I want to be an acoustic engineer, because sound is fascinating. I love the way that it crosses over the senses. Like you can hear sound, feel sound when the bass is pumping in your chest and see sound when you see the soundwaves. But currently, there is no course for this. Dang.

Most of all, I want to be a model. It absolutely captivates me. I love doing fashion shows and photo shoots are simply the most fun you can have with your clothes on. But i need to leave Mackay, obviously. I need an agent, but how do I get one? Nothing is certain, nothing is guaranteed.

Left in a state of disarray, where do I go from here?

Friday, September 4, 2009

colder than my heart if you can imagine

I'm fascinated by the way society can construct things for everyone to believe. Following the pack, we all accept and conform to what could be complete bullshit to be the truth. Is there any reality beyond what we personally know and have proof for?

Love is a strange idea. No one can truly define it through words, pictures or song. Every time, love hurts, but yet every time, we start over, and chase it again. If it wasn't so good, it wouldn't be worth the hurt or the chase. How do we know that love exists? Its the centre of our lives, the centre of society, but have you noticed that there seems to be 'right' and 'wrong' types of love?

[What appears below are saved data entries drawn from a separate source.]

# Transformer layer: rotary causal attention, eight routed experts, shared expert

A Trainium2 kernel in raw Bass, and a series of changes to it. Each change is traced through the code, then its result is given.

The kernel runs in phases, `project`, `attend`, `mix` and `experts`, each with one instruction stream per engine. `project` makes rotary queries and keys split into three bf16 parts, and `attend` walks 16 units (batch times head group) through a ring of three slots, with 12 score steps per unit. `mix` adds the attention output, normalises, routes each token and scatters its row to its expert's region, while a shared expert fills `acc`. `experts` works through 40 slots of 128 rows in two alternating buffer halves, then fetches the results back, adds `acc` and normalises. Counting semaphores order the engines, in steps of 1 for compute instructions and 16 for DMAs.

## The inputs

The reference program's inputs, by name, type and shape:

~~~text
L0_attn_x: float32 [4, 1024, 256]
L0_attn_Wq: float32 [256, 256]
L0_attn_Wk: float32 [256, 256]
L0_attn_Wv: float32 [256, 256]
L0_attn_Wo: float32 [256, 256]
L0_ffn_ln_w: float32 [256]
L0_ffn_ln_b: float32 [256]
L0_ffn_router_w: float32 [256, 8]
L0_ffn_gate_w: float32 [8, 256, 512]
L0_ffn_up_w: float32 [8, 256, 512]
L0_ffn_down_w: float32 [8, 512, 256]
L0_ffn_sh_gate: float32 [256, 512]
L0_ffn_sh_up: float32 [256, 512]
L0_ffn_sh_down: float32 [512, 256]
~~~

Its constructed by the truths of society that love can only between man and woman, only loving one person, and that one person must be of the same age and class as you. But if love is supposed to be spiritual and personal, do we not have the right to decide this for ourselves and make our own truths, but does there have to be truths at all, is it not enough to simply live, and love, without asking for truths or acknowledgement, or a little smiley face sticker for being perfect?